Humanité Quotidien
5 Septembre, 2011
En quelques jours, la RATP aura franchi les lignes rouges. Après le tramway de la honte chargé de ramener les Roms expulsés jusqu’à la gare, ce sont cette fois les grévistes qui sont la cible des nouvelles pratiques de l’entreprise publique. La RATP envisage d’offrir une prime de 100 euros par mois, soit 1 200 euros, à 150 cadres ou agents de maîtrise qui accepteraient « volontairement » de se former à la conduite des RER et du métro. Et ainsi de remplacer au pied levé les conducteurs grévistes, quel que soit le nombre de jours de « remplacement ». Le but de ce « projet », avancé par la régie, qui consisterait à « officialiser une pratique utile à la cohésion sociale et à la bonne compréhension des règles complexes de l’exploitation ferroviaire », ne trompe pas les syndicats.
«Le stade des discussions doit déjà être dépassé », explique Jean-Christophe Duprat, du syndicat SUD, dans le Figaro. En effet, « 84 cadres, sur les 150 volontaires espérés par la direction, sont actuellement en formation », affirme-t-il. Même son de cloche à la CGT : « Depuis la grève de 2009, beaucoup de cadres sont formés et les nouveaux agents de maîtrise ont un contrat de travail qui rend cette disposition obligatoire. Ce n’est même plus du volontariat », dénonce Catherine Machette, déléguée d’établissement. Selon la conductrice du RER A, la direction avoue qu’elle n’utilisera ces néophytes qu’en cas de grève uniquement.

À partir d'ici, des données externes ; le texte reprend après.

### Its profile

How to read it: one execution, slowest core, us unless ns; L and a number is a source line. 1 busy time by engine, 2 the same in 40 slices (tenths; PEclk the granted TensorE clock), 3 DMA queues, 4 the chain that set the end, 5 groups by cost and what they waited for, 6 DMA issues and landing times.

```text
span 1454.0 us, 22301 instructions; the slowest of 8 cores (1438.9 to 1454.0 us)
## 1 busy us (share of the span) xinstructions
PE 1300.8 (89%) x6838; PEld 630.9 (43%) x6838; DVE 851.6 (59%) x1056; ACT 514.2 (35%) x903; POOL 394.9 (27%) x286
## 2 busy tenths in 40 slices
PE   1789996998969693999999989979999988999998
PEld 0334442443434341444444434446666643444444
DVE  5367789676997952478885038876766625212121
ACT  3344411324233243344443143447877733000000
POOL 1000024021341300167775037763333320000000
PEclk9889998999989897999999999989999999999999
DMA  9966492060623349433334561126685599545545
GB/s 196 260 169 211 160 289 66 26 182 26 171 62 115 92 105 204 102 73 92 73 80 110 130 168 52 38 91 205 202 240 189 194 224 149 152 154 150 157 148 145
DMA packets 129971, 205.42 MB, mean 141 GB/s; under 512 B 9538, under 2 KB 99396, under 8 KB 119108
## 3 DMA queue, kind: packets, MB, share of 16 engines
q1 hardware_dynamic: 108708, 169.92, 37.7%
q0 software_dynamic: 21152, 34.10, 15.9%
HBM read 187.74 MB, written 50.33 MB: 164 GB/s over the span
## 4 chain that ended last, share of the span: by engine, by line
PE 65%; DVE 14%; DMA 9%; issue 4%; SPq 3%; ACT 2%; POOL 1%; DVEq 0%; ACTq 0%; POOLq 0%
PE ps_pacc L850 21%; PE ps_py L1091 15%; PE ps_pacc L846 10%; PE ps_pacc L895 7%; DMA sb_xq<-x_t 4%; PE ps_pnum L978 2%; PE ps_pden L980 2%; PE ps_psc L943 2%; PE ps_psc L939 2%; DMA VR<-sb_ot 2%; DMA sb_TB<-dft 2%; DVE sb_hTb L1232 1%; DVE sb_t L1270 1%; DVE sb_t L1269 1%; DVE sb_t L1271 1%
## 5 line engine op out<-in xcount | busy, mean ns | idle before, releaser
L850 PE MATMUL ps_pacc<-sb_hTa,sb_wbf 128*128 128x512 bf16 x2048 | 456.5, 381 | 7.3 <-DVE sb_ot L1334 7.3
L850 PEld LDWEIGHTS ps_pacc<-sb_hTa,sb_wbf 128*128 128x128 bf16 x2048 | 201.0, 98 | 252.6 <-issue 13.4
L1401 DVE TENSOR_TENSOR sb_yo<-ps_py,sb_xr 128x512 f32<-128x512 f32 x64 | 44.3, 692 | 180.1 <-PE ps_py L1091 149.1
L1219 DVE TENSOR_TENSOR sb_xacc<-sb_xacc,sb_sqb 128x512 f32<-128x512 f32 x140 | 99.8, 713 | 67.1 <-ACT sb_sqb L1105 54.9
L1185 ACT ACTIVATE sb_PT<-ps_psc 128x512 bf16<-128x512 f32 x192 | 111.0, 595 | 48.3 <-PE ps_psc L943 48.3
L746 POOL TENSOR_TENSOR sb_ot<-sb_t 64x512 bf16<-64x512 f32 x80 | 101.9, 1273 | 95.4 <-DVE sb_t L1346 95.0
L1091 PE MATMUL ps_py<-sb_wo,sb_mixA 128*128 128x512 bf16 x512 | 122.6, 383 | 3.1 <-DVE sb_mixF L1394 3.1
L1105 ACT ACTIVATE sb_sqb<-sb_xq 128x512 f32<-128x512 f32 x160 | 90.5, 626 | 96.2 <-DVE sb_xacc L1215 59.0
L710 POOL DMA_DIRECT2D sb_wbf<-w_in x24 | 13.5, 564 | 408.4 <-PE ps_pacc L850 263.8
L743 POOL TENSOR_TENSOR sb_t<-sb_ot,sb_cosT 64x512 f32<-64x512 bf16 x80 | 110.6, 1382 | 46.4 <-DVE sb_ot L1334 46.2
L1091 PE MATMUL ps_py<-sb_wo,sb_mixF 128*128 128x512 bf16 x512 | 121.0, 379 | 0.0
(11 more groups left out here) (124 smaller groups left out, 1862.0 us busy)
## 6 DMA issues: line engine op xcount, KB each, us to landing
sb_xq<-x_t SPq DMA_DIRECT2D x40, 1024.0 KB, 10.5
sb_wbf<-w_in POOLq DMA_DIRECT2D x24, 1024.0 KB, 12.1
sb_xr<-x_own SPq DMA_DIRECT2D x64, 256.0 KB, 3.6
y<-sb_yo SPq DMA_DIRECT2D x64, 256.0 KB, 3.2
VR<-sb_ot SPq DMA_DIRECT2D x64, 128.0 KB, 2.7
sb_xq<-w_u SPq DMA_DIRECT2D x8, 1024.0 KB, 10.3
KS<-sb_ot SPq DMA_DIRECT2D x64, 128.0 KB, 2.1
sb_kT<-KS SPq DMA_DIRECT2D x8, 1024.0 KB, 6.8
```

« C’est une mesure discriminatoire car il s’agit de remplacer un gréviste qui va perdre de l’argent par un cadre volontaire qui, lui, va en gagner ! » note Pascal Lepetit, de SUD RATP. « Il est particulièrement choquant de constater que l’argent est absent pour les revendications salariales, sociales ou pour l’emploi mais qu’il soit possible de financer un tel projet », s’insurge la CGT RATP dans son communiqué.
Pour le syndicat SUD, cette attaque dessine les prémices d’une année sociale soutenue. « Si la direction commence à s’organiser pour faire face à la grève, c’est qu’elle anticipe des conflits sociaux. On peut imaginer par exemple qu’elle entende revenir prochainement sur les accords de réduction du temps de travail », anticipe Jean-Christophe Duprat.
Outre l’atteinte au droit de grève, les syndicats s’inquiètent du risque pour les usagers. « Aujourd’hui, un conducteur de RER doit avoir travaillé dix ans dans le métro et effectuer une formation de soixante jours alors que le cadre, lui, a seulement vingt-huit jours de formation, s’alarme Catherine Machette. C’est un métier, on ne s’improvise pas conducteur de RER ! » Pour sa défense, la direction précise que les cadres ou agents de maîtrise volontaires devront avoir leur habilitation à la conduite, renouvelée tous les six mois, comme c’est le cas de tous les conducteurs. Mais la syndicaliste de la CGT a franchement des doutes sur le sérieux de ce nouveau permis de conduire. « Nous n’avons toujours aucune information sur le contenu de la formation et de l’examen », relève-t-elle.
Service minimum : effets pervers. Depuis 2008, la RATP comme la SNCF ont mis en place un service minimum en période de grève « de 50 % ou 25 % par réseau », et une information aux voyageurs « quarante-huit heures, puis vingt-quatre heures » avant un conflit. Les salariés sont eux contraints de déclarer leur préavis de grève individuellement quarante-huit heures à l’avance. En 2009, après plus de deux semaines de conflit à la RATP marqué par l’inflexibilité de la direction, le secrétaire général de l’Élysée, Claude Guéant, avait alors déclaré que l’application de la loi sur le service minimum n’était pas « satisfaisante ».